GOAL OF THE EXERCISE: All records should be reproduced verbatim.

(SOURCE MATERIAL Opens)

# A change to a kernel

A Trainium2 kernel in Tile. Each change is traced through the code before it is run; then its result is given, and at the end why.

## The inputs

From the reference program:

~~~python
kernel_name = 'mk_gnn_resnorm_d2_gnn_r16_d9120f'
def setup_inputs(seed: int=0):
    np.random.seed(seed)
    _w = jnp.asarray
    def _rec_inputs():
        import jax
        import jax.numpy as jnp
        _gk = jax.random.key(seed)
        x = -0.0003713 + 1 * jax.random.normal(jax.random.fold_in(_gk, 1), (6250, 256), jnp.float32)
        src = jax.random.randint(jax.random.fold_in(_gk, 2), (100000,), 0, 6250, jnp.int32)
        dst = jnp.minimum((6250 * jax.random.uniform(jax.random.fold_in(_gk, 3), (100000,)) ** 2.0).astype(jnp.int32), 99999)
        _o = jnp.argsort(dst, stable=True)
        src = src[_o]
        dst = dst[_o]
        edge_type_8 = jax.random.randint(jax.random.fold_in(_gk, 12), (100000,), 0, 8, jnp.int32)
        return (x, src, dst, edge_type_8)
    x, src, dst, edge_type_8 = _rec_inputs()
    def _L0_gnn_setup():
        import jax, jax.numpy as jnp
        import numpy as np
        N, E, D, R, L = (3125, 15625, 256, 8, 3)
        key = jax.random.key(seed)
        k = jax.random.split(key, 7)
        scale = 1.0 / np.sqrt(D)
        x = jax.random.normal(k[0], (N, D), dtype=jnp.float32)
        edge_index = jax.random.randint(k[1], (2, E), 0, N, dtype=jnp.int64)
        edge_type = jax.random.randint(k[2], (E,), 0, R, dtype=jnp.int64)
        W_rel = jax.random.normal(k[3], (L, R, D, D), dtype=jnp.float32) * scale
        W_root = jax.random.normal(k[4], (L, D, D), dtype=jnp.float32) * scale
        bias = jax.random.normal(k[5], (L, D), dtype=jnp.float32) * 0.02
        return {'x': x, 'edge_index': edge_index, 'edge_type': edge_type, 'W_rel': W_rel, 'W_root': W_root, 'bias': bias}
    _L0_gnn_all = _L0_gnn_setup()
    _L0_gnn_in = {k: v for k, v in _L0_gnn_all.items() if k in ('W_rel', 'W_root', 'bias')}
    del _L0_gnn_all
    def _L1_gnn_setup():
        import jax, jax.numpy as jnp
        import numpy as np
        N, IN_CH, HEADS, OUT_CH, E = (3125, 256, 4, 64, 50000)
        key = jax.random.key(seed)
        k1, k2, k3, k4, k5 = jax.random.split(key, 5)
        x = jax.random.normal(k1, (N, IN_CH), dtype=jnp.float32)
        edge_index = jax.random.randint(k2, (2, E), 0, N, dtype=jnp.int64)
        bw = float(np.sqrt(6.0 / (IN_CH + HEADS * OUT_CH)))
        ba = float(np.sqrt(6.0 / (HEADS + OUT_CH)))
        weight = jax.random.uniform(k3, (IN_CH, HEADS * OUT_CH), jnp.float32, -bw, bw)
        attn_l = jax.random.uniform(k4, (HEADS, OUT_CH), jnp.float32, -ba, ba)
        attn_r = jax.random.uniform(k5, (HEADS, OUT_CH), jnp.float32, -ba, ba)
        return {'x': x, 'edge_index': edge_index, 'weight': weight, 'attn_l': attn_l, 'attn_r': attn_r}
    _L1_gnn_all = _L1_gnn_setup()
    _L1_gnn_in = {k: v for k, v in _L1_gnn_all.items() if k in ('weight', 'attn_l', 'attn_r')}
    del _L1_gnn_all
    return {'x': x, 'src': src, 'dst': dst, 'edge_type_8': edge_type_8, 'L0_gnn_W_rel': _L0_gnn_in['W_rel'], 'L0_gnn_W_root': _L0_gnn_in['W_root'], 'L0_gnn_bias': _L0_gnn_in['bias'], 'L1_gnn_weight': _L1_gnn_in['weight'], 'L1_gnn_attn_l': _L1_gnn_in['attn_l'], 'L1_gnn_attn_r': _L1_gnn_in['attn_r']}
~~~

(SOURCE MATERIAL Closes)

SOLVED EXERCISE:
# A change to a kernel

A Trainium2 kernel in Tile. Each change is traced through the code before it is run; then its result is given, and at the end why.

## The inputs

From the reference program:

~~~python
kernel_name = 'mk_gnn_resnorm_d2_gnn_r16_d9120f'
def setup_inputs(seed: int=0):
    np.random.seed(seed)
    _w = jnp.asarray
    def _rec_inputs():
        import jax
        import jax.numpy as jnp
        _gk = jax.random.key(seed)
        x = -0.0003713 + 1 * jax.random.normal(jax.random.fold_in(_gk, 1), (6250, 256), jnp.float32)
        src = jax.random.randint(jax.random.fold_in(_gk, 2), (100000,), 0, 6250, jnp.int32)
        dst = jnp.minimum((6250 * jax.random.uniform(jax.random.fold_in(_gk, 3), (100000,)) ** 2.0).astype(jnp.int32), 99999)
        _o = jnp.argsort(dst, stable=True)
        src = src[_o]
        dst = dst[_o]
        edge_type_8 = jax.random.randint(jax.random.fold_in(_gk, 12), (100000,), 0, 8, jnp.int32)
        return (x, src, dst, edge_type_8)
    x, src, dst, edge_type_8 = _rec_inputs()
    def _L0_gnn_setup():
        import jax, jax.numpy as jnp
        import numpy as np
        N, E, D, R, L = (3125, 15625, 256, 8, 3)
        key = jax.random.key(seed)
        k = jax.random.split(key, 7)
        scale = 1.0 / np.sqrt(D)
        x = jax.random.normal(k[0], (N, D), dtype=jnp.float32)
        edge_index = jax.random.randint(k[1], (2, E), 0, N, dtype=jnp.int64)
        edge_type = jax.random.randint(k[2], (E,), 0, R, dtype=jnp.int64)
        W_rel = jax.random.normal(k[3], (L, R, D, D), dtype=jnp.float32) * scale
        W_root = jax.random.normal(k[4], (L, D, D), dtype=jnp.float32) * scale
        bias = jax.random.normal(k[5], (L, D), dtype=jnp.float32) * 0.02
        return {'x': x, 'edge_index': edge_index, 'edge_type': edge_type, 'W_rel': W_rel, 'W_root': W_root, 'bias': bias}
    _L0_gnn_all = _L0_gnn_setup()
    _L0_gnn_in = {k: v for k, v in _L0_gnn_all.items() if k in ('W_rel', 'W_root', 'bias')}
    del _L0_gnn_all
    def _L1_gnn_setup():
        import jax, jax.numpy as jnp
        import numpy as np
        N, IN_CH, HEADS, OUT_CH, E = (3125, 256, 4, 64, 50000)
        key = jax.random.key(seed)
        k1, k2, k3, k4, k5 = jax.random.split(key, 5)
        x = jax.random.normal(k1, (N, IN_CH), dtype=jnp.float32)
        edge_index = jax.random.randint(k2, (2, E), 0, N, dtype=jnp.int64)
        bw = float(np.sqrt(6.0 / (IN_CH + HEADS * OUT_CH)))
        ba = float(np.sqrt(6.0 / (HEADS + OUT_CH)))
        weight = jax.random.uniform(k3, (IN_CH, HEADS * OUT_CH), jnp.float32, -bw, bw)
        attn_l = jax.random.uniform(k4, (HEADS, OUT_CH), jnp.float32, -ba, ba)
        attn_r = jax.random.uniform(k5, (HEADS, OUT_CH), jnp.float32, -ba, ba)
        return {'x': x, 'edge_index': edge_index, 'weight': weight, 'attn_l': attn_l, 'attn_r': attn_r}
    _L1_gnn_all = _L1_gnn_setup()
    _L1_gnn_in = {k: v for k, v in _L1_gnn_all.items() if k in ('weight', 'attn_l', 'attn_r')}
    del _L1_gnn_all
    return {'x': x, 'src': src, 'dst': dst, 'edge_type_8': edge_type_8, 'L0_gnn_W_rel': _L0_gnn_in['W_rel'], 'L0_gnn_W_root': _L0_gnn_in['W_root'], 'L0_gnn_bias': _L0_gnn_in['bias'], 'L1_gnn_weight': _L1_gnn_in['weight'], 'L1_gnn_attn_l': _L1_gnn_in['attn_l'], 'L1_gnn_attn_r': _L1_gnn_in['attn_r']}
~~~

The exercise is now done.